Harlequin swimming crab
Harlequin swimming crab

Kusu Island is one of a string of islands at the narrow point between Bacan Island and Halmahera Island. As with any such channel, marine life is prolific in the current, with the tide running strongly north to south and vice versa twice a day. 

Kusu is just big enough for the resort and dive-centre with a big hill of protected jungle behind it. No island village, no other inhabitants.

Boats at the jetty on Kusu Island
Boats at the jetty on Kusu Island

This is where you go in Indonesia to get away from the busier destinations. A couple of the nearby islands have similarly sized small dive-resorts. Their dive-boats are busy enough, but we don’t run into them on dives except for a five-minute overlap at one site. It’s one of those places where there is so much good diving and so few divers that no-one needs to crowd.

Of course, it’s not sensible to dive all sites all of the time. The tides create swirls and eddies about the islands. The corals and fish get fed with passing water; we dive where there is a lee or a slack. 

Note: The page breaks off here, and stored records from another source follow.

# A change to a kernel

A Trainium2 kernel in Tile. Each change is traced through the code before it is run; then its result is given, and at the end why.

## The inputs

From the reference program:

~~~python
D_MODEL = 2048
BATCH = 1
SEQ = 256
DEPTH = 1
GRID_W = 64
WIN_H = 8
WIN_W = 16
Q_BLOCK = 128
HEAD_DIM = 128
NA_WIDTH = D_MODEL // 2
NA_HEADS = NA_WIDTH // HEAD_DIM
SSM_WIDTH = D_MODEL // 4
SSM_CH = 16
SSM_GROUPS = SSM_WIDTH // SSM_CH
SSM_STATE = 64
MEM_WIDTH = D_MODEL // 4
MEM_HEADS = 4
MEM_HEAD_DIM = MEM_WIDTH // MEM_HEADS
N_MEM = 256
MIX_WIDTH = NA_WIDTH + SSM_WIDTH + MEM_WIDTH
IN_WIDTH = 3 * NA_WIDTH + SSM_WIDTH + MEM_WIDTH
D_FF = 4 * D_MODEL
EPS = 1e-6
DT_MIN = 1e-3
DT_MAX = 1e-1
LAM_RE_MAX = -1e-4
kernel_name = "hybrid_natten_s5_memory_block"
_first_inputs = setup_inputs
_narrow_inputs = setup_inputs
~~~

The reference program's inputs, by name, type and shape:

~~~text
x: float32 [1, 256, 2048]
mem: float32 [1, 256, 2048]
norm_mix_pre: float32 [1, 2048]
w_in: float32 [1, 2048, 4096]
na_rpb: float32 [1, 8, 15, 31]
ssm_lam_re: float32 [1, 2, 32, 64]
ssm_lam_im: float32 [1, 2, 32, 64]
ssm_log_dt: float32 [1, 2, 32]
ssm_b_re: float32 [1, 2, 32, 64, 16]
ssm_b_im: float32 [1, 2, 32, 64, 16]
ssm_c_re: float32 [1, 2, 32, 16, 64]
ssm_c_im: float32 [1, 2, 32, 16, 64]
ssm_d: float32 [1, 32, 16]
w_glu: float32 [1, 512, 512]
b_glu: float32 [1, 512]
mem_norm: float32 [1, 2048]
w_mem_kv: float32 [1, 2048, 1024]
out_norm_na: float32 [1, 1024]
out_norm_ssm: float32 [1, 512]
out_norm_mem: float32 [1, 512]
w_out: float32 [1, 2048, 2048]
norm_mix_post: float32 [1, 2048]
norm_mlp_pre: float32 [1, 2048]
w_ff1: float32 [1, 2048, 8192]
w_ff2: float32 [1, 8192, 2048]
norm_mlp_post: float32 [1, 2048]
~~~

Our boat-captain knows where the conditions are safe. The dive-guides find us cool stuff. The regular briefing is that: “This site is good for big and small things. We will look for the small animals. For big fish, look out into the blue and you can find them for yourself.”

Spotted Eubranchus nudibranch
Spotted Eubranchus nudibranch
Squat shrimp
Squat shrimp

Not that it stops our guides clanging tanks when a shark glides past, or a Napoleon wrasse or bumphead parrotfish appears over the reef. As with the best of Indonesia, the guides are here to show us stuff, not to nanny or over-manage a flock of dive-sheep. 

They all learnt their trade in Bunaken, Lembeh or the other critter hotspots near Manado – then brought their expertise here.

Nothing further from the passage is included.